As eleições para o Parlamento Europeu registaram hoje em Portugal uma abstenção entre 61 e 66 por cento por cento, segundo a RTP, e entre 62,2 e 66 por cento, segundo a SIC.

De acordo com a projeção avançada pela RTP, estimada pela Universidade Católica, a abstenção situa-se entre os 61 e os 66 por cento. A estimativa da Eurosondagem para a SIC avança com uma abstenção estimada de 62 a 66 por cento.

Os dados oficiais indicavam uma afluência às urnas de 26,3 por cento às 16:00, semelhante à registada à mesma hora em 2004, 26,8 por cento.

A abstenção nas eleições realizadas a 07 de junho de 2009 foi de 63,22%.

Até este domingo, o valor recorde foi registado em 1994, com 64,46 por cento de eleitores a optarem por não votar.

As urnas encerraram em Portugal continental às 19:00 e encerram às 20:00 nos Açores.

Perto de 9,7 milhões de eleitores foram chamados a eleger os 21 deputados portugueses no Parlamento Europeu, menos um do que há cinco anos.

No total, concorreram 16 listas, mais três do que nas europeias de 2009.

Uma sondagem do AXIMAGE/Correio da Manhã revela que, caso os portugueses estivessem a votar para as legislativas, o PS falhava a maioria absoluta. António José Seguro, o secretário-geral do PS, seria eleito como primeiro-ministro com 36,2% dos votos, mais 7,2 pontos percentuais do que o PSD, que reúne 29% das intenções de voto.

Recorde foi em 1994

A taxa de abstenção estimada pelas projeções televisivas nas eleições de hoje está em linha com os números avançados em eleições anteriores, mas caso fique abaixo dos 64,46%, valor recorde registado em 1994.

Os portugueses foram chamados a votar para o Parlamento Europeu pela sétima vez, mas mais de 60% costumam ficar à margem do ato, ficando a decisão entregue a menos de metade dos recenseados.

Desde as primeiras eleições europeias em Portugal (1987), o registo da abstenção subiu vertiginosamente de 27,58% até aos 63,22% de 2009.

Logo na segunda eleição europeia, em 1989, 48,9% dos portugueses optaram por não comparecer nas assembleias de voto.

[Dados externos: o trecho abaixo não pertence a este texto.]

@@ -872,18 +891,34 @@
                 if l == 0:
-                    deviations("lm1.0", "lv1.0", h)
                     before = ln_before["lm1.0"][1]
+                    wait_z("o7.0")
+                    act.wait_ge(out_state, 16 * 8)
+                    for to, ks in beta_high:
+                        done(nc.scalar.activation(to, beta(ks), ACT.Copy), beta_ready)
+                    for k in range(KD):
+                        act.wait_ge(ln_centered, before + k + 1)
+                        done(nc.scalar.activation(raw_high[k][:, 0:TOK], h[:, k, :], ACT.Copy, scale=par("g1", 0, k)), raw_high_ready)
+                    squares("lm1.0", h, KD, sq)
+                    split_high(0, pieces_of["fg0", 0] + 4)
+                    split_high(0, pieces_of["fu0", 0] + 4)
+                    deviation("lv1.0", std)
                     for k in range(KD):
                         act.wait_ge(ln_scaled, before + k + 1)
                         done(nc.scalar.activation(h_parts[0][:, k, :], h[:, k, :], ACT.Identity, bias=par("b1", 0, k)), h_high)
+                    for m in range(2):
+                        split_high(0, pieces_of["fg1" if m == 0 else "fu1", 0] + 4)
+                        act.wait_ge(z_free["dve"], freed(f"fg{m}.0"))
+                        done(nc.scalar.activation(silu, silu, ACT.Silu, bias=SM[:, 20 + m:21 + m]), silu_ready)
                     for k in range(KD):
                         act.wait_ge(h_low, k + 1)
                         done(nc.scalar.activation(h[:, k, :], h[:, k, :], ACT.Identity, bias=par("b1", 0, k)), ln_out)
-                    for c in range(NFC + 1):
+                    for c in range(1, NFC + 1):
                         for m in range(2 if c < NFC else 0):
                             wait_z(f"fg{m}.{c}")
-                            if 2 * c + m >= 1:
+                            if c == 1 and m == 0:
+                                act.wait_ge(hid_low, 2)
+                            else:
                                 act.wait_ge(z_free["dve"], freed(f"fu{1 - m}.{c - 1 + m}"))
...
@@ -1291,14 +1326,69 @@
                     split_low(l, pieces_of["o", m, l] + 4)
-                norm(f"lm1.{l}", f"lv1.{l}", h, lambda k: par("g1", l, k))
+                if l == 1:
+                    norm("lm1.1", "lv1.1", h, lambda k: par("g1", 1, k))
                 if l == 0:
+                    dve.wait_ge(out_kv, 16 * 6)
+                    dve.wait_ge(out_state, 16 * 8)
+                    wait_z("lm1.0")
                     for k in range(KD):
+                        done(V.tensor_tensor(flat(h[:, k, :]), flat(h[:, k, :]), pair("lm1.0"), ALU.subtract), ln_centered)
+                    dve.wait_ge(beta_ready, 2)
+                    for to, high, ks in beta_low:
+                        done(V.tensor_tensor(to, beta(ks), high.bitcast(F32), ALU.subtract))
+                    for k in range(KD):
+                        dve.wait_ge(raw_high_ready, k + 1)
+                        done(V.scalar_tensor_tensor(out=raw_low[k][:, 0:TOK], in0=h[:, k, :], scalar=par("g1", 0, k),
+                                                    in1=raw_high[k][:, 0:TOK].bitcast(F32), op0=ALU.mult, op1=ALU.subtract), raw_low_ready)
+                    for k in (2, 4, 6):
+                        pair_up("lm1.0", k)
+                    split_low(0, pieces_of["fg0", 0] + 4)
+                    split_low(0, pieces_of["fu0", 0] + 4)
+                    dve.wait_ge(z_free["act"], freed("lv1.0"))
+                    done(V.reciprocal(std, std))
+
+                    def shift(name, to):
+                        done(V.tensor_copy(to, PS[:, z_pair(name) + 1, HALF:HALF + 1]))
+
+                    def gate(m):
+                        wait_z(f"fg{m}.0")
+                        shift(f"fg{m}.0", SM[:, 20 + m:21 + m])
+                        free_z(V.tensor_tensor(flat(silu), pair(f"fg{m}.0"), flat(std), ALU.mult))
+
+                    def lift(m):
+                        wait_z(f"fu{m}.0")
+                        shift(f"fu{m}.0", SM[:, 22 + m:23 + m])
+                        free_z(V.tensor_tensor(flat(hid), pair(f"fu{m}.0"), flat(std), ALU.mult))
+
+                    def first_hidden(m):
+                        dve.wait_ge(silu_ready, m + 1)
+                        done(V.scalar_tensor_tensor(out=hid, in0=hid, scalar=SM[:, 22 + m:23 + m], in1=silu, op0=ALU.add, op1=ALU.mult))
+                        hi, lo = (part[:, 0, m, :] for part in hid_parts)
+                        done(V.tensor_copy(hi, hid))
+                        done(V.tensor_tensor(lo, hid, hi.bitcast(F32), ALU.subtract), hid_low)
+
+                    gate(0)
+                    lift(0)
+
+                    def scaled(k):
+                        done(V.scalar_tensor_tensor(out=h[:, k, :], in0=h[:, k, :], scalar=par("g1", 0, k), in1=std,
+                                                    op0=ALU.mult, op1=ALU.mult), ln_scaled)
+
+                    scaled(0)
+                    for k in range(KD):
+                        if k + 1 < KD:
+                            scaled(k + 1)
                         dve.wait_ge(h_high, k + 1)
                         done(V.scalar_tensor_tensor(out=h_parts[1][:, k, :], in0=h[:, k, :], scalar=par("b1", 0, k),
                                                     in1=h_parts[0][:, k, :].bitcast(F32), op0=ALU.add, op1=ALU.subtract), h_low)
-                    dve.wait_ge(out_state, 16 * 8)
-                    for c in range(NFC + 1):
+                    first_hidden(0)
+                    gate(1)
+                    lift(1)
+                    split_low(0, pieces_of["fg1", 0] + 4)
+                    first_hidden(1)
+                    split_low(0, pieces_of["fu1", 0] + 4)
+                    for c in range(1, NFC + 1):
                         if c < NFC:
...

O recorde de abstenção num sufrágio para o Parlamento Europeu verificou-se em 1994 (64,46%), recuando depois para 60,07% em 1999. Há 10 anos, em 2004, 61,4% dos portugueses abstiveram-se.

Comparando com os resultados das outras 34 consultas populares de âmbito nacional (presidenciais, legislativas, autárquicas e três referendos), só da primeira vez que os portugueses foram questionados sobre a interrupção voluntária da gravidez, em 1998, houve uma maior abstenção (68,11%).

O elevado abstencionismo está relativamente em linha com o conjunto dos Estados-membros: desde 1979, ainda com nove nações, até 2009, já a 27, o índice médio de participação baixou de 62% para 43% em toda a União Europeia.

Dados do Parlamento Europeu, ligeiramente diferentes dos da Comissão Nacional de Eleições, dão conta de que Luxemburgo e Bélgica são os países com maior participação (91% e 90%), por exemplo, embora o voto seja obrigatório naqueles territórios, tal como na Grécia e no Chipre.

A tendência mantém-se ao longo dos tempos e, por outro lado, também tendo por referência as europeias de 2009, eslovacos e lituanos (20% e 21%) são os povos que menos compareceram à boca das urnas.

Há cinco anos, Malta, Itália, Dinamarca, Chipre e Irlanda registaram níveis de participação de cerca de 60%, enquanto Polónia, Roménia, República Checa e Eslovénia não chegaram aos 30%.

Portugal, no 18.º posto deste ranking, e a sua taxa de comparência ao redor dos 40%, está ao nível de Finlândia, Bulgária, Holanda, Hungria e Reino Unido.